Dataset entries
────────────────────
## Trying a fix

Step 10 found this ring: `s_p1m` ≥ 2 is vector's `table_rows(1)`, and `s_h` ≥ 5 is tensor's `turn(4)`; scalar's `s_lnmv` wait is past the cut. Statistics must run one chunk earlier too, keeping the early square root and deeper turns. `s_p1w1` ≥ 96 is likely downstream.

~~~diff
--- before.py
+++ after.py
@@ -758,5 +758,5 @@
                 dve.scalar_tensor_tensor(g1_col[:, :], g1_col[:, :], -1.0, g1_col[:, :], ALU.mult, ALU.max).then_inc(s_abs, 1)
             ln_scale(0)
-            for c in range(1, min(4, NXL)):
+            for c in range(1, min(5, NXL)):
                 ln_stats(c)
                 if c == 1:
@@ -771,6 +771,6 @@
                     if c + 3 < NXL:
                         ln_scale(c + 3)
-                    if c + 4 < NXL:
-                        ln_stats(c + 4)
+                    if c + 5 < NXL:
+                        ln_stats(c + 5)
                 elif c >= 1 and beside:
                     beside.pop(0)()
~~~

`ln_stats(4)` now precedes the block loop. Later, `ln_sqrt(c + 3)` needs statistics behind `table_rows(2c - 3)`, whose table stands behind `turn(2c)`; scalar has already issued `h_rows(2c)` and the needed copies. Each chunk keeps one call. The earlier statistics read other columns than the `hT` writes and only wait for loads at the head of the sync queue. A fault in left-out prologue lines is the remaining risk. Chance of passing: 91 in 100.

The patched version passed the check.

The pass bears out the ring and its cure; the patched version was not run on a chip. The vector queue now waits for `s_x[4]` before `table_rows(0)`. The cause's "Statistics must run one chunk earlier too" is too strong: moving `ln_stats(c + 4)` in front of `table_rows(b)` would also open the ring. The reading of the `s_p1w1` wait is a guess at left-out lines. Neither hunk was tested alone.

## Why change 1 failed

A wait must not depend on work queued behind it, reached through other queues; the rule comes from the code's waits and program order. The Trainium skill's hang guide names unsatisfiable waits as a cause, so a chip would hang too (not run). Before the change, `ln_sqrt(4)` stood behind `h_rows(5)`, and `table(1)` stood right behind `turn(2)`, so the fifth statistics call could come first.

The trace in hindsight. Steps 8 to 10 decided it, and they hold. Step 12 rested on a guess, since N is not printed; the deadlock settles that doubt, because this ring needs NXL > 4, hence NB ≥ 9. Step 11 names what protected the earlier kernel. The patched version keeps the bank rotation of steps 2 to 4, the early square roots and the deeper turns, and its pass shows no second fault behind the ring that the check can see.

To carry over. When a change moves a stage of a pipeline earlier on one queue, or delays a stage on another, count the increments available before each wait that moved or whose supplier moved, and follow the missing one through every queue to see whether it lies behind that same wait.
────────────────────
Please output only the lines from the first line of the entries through the line with "ln_stats(c + 5)", both included, exactly as written.

### Written reply
## Trying a fix

Step 10 found this ring: `s_p1m` ≥ 2 is vector's `table_rows(1)`, and `s_h` ≥ 5 is tensor's `turn(4)`; scalar's `s_lnmv` wait is past the cut. Statistics must run one chunk earlier too, keeping the early square root and deeper turns. `s_p1w1` ≥ 96 is likely downstream.

~~~diff
--- before.py
+++ after.py
@@ -758,5 +758,5 @@
                 dve.scalar_tensor_tensor(g1_col[:, :], g1_col[:, :], -1.0, g1_col[:, :], ALU.mult, ALU.max).then_inc(s_abs, 1)
             ln_scale(0)
-            for c in range(1, min(4, NXL)):
+            for c in range(1, min(5, NXL)):
                 ln_stats(c)
                 if c == 1:
@@ -771,6 +771,6 @@
                     if c + 3 < NXL:
                         ln_scale(c + 3)
-                    if c + 4 < NXL:
-                        ln_stats(c + 4)
+                    if c + 5 < NXL:
+                        ln_stats(c + 5)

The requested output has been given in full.